Déclaration conjointe de la Campagne mondiale pour l’égalité des droits en matière de nationalité (GCENR), d’Equality Now, de l’Alliance mondiale pour mettre fin à l’apatridie, de l’Union Interparlementaire, de l’Agence des Nations Unies pour les réfugiés, et d’ONU Femmes.

Nairobi, Kenya, 7 mai 2026 : À l’occasion de la Fête des Mères, les pays du continent Africain célèbrent les mères et l’importance de la vie familiale. Pourtant, alors même que nous rendons hommage à la maternité et au rôle essentiel des familles, sept pays Africains figurent encore parmi les 24 pays dans le monde dont les lois sur la nationalité refusent aux femmes le droit de transmettre leur nationalité à leurs enfants sur un pied d’égalité avec les hommes. En outre, les lois sur la nationalité dans près de 40 % des pays Africains n’accordent pas aux femmes les mêmes droits qu’aux hommes pour transmettre leur nationalité à un conjoint non ressortissant.
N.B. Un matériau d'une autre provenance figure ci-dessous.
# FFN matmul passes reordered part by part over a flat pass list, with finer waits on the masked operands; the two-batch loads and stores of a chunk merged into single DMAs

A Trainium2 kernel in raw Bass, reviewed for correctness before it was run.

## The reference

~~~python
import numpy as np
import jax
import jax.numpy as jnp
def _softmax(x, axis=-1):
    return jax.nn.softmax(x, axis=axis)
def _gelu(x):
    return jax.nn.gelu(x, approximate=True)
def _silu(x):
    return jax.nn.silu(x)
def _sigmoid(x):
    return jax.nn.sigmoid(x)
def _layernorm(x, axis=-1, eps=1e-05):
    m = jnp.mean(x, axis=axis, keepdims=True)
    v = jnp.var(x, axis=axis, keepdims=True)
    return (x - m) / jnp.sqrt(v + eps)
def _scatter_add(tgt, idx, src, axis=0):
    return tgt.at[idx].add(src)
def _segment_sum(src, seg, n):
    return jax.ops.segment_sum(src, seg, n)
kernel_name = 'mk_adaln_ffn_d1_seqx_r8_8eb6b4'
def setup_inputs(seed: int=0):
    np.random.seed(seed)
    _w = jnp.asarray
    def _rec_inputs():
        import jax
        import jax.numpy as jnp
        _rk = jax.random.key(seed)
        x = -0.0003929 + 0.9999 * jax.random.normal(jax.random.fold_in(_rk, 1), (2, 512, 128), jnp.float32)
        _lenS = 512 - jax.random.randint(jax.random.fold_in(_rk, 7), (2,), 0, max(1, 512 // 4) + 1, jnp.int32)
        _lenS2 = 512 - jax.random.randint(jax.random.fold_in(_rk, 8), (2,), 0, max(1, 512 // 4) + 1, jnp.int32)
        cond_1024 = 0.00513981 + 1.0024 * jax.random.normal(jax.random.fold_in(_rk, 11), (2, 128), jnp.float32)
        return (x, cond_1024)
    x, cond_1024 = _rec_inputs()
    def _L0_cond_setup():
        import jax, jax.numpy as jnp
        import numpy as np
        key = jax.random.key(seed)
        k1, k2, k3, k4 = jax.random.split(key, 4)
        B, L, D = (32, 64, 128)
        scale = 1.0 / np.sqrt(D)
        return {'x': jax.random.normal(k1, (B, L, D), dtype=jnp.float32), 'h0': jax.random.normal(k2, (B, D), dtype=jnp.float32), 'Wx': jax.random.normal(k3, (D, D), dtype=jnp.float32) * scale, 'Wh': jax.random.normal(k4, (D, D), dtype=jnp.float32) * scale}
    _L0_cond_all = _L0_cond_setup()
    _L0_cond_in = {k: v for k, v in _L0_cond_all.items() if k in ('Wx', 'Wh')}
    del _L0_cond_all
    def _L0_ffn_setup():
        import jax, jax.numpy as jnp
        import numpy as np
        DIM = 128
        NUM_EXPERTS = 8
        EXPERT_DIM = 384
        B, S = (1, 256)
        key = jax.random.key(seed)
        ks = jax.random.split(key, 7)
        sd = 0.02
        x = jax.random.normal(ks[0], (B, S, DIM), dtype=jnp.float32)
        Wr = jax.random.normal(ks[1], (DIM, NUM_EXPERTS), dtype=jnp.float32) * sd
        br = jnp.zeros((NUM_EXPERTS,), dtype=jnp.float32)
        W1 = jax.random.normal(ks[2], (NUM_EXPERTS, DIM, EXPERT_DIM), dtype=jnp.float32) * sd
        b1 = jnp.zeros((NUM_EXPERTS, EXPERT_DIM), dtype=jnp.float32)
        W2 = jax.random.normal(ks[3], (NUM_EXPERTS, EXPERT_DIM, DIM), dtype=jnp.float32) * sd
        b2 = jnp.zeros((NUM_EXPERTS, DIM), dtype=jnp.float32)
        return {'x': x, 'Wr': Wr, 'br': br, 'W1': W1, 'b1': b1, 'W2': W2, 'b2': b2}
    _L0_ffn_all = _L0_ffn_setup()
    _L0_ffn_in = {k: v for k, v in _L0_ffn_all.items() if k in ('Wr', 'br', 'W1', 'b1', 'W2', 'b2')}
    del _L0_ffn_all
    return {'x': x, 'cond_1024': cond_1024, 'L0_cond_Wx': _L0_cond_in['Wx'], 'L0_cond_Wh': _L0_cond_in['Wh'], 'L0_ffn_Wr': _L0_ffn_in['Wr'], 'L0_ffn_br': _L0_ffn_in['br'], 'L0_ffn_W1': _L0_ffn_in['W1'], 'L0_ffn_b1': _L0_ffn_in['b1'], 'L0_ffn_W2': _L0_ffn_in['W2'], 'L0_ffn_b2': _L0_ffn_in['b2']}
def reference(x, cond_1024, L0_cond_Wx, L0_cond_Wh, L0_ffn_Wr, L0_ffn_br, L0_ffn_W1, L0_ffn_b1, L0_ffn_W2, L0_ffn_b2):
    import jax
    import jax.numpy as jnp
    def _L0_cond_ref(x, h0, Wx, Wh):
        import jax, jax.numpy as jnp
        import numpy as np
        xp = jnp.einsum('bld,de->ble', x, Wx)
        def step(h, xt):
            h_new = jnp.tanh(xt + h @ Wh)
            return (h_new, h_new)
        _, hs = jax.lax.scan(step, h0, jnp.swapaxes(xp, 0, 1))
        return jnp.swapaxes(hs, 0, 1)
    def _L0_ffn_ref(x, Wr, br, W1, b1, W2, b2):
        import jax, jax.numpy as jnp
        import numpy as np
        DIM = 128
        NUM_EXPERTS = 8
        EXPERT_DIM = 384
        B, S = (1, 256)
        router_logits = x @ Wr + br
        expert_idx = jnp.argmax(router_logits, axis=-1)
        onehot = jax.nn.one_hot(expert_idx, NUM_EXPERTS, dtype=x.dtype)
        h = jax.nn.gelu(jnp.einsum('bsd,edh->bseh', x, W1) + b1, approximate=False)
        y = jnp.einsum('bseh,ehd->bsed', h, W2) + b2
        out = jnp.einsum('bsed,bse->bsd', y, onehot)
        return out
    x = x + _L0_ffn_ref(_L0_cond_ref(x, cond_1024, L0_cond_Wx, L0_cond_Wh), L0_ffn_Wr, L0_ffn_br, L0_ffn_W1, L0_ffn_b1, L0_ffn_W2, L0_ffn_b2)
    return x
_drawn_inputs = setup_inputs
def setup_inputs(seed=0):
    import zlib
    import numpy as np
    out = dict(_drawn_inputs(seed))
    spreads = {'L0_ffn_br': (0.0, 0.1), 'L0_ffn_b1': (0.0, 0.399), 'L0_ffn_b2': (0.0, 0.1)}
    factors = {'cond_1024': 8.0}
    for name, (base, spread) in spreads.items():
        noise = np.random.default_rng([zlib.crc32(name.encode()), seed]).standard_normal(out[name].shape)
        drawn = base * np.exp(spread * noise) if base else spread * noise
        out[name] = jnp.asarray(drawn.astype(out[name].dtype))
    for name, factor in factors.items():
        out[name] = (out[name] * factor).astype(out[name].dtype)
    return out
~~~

Les lois discriminatoires en matière de nationalité portent atteinte à l’égalité de citoyenneté des femmes Africaines, entraînent de nombreuses violations des droits humains et difficultés, constituent une cause majeure d’apatridie, contribuent aux violences fondées sur le genre, y compris le mariage des enfants et la traite des êtres humains, et freinent le développement durable. Les enfants privés de la nationalité de leur mère rencontrent des obstacles dans l’accès à l’éducation, aux soins de santé, aux services sociaux, à l’emploi à l’âge adulte, aux droits de propriété et même à l’unité familiale. Certains deviennent apatrides, n’étant reconnus comme citoyens d’aucun pays.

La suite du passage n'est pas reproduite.